Either way, both parties have
found it to their benefit to thwart Indian policy. The Awami
League early on sought to shake off its pro-India image to
please the domestic audience, by not coming out with proactive
measures for improving ties with New Delhi. Meanwhile, the
BNP, backed by Islamist forces, was able to be significantly
more open in its anti-India posturing. Under both parties,
New Delhi feels it has received very little cooperation from
Dhaka on matters of illegal migration, or shelter for the
Northeast insurgents who India says operate out of 200 camps
inside Bangladesh. Furthermore, Dhaka has regularly continued
to deny India transit facilities from West Bengal through
Bangladesh, to service its landlocked northeastern states.

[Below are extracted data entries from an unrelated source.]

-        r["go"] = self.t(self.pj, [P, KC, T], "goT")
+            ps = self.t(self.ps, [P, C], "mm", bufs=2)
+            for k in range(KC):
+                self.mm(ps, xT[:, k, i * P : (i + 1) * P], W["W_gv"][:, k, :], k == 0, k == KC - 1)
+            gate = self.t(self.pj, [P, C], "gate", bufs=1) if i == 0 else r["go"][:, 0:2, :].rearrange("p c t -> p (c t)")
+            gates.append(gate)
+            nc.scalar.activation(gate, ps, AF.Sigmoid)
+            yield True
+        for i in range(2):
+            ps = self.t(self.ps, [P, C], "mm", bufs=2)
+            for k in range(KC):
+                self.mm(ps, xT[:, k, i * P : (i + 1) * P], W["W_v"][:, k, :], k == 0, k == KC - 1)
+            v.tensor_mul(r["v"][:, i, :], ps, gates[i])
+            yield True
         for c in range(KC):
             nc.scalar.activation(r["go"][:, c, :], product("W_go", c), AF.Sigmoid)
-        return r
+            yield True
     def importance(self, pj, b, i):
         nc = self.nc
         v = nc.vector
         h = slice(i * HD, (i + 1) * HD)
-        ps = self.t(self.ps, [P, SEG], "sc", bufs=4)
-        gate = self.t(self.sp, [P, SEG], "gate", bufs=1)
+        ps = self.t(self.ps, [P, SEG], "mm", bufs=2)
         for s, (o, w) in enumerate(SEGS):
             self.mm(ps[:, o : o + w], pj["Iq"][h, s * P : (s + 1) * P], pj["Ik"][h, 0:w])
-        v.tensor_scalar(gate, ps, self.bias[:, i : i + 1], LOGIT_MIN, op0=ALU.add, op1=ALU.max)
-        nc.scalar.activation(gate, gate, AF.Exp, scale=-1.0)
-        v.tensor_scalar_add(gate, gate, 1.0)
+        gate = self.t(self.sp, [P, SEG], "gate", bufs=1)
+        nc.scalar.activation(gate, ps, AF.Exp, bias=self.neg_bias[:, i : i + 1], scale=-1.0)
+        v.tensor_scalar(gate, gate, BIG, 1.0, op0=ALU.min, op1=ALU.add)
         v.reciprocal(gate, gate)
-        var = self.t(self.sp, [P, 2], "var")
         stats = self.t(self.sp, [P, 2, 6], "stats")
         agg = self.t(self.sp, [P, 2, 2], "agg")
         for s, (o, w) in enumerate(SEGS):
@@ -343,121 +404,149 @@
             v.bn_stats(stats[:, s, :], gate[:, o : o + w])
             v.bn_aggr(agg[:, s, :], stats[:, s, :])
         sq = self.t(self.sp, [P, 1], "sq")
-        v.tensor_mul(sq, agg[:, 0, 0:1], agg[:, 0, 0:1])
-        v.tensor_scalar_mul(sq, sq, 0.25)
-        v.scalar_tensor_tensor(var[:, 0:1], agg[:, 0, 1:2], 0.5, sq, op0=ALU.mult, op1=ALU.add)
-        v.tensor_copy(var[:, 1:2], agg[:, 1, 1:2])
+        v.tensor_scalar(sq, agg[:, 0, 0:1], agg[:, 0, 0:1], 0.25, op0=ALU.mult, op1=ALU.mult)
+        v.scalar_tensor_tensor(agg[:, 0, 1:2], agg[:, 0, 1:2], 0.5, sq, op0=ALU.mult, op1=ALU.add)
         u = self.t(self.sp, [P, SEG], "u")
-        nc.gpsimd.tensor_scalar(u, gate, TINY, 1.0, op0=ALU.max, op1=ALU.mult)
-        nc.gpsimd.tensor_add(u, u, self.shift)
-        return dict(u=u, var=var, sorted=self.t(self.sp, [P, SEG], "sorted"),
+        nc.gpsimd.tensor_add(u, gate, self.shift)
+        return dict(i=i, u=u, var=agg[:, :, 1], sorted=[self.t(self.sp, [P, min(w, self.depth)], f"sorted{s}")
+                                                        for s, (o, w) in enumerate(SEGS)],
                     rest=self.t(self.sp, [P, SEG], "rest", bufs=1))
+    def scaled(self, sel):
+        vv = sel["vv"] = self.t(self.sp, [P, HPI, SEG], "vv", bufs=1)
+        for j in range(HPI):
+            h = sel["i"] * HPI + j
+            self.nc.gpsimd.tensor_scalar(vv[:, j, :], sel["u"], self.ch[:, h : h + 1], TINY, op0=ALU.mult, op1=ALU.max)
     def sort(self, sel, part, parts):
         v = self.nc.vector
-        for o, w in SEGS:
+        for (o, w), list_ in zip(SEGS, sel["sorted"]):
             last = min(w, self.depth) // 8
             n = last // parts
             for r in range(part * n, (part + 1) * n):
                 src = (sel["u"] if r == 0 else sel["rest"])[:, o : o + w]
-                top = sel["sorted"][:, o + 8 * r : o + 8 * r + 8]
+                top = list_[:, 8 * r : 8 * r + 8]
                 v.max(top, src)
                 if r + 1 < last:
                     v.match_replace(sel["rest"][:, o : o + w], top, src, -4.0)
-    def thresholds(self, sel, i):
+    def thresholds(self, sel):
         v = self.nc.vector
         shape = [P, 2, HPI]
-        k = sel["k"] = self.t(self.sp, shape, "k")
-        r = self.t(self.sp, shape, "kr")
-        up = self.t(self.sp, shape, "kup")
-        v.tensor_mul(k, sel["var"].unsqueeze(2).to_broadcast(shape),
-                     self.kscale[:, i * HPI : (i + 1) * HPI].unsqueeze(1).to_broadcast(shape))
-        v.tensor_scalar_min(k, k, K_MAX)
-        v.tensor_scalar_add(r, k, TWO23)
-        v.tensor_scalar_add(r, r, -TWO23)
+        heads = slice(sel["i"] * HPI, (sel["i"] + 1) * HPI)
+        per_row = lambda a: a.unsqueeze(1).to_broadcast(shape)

At least on the surface, things
have changed significantly since the interim government took
over in January and imposed a state of emergency. The army-backed
regime called off the 22 January national elections, and has
subsequently reconstituted the Anti-Corruption Commission,
and arrested close to 200 politicians (and mounting), mostly
on graft charges. It has also revived the National Security
Council, giving military leaders a platform on which to air
their views on governing the country. In the meantime, there
has been mounting criticism over human-rights abuses, unconstitutional
governance, and clamping down on the media and other bodies
urging transparency. But New Delhi seems heartened by the
crackdown on militancy, and this may well blind Indian policymakers
to a host of problems, the seeds of which are planted in the
current bout of activism by its eastern neighbour.
The most ‘reassuring’
signal that the interim government in Dhaka has sent New Delhi
came on 30 March, when the authorities executed the most prominent
names in Bangladesh’s rising Islamist militancy –
chief of the Jama’atul Mujahideen Bangladesh (JMB) Abdur
Rahman and his deputy, Siddiqul Islam, alias ‘Bangla
Bhai’. With its hands full in Kashmir, India has been
extremely wary of the possibility of a new front on its eastern
flank, along the 4100-km porous border, particularly in the
wake of controversial Western reports that the country was
becoming a hub of al-Qaeda-linked Islamist forces.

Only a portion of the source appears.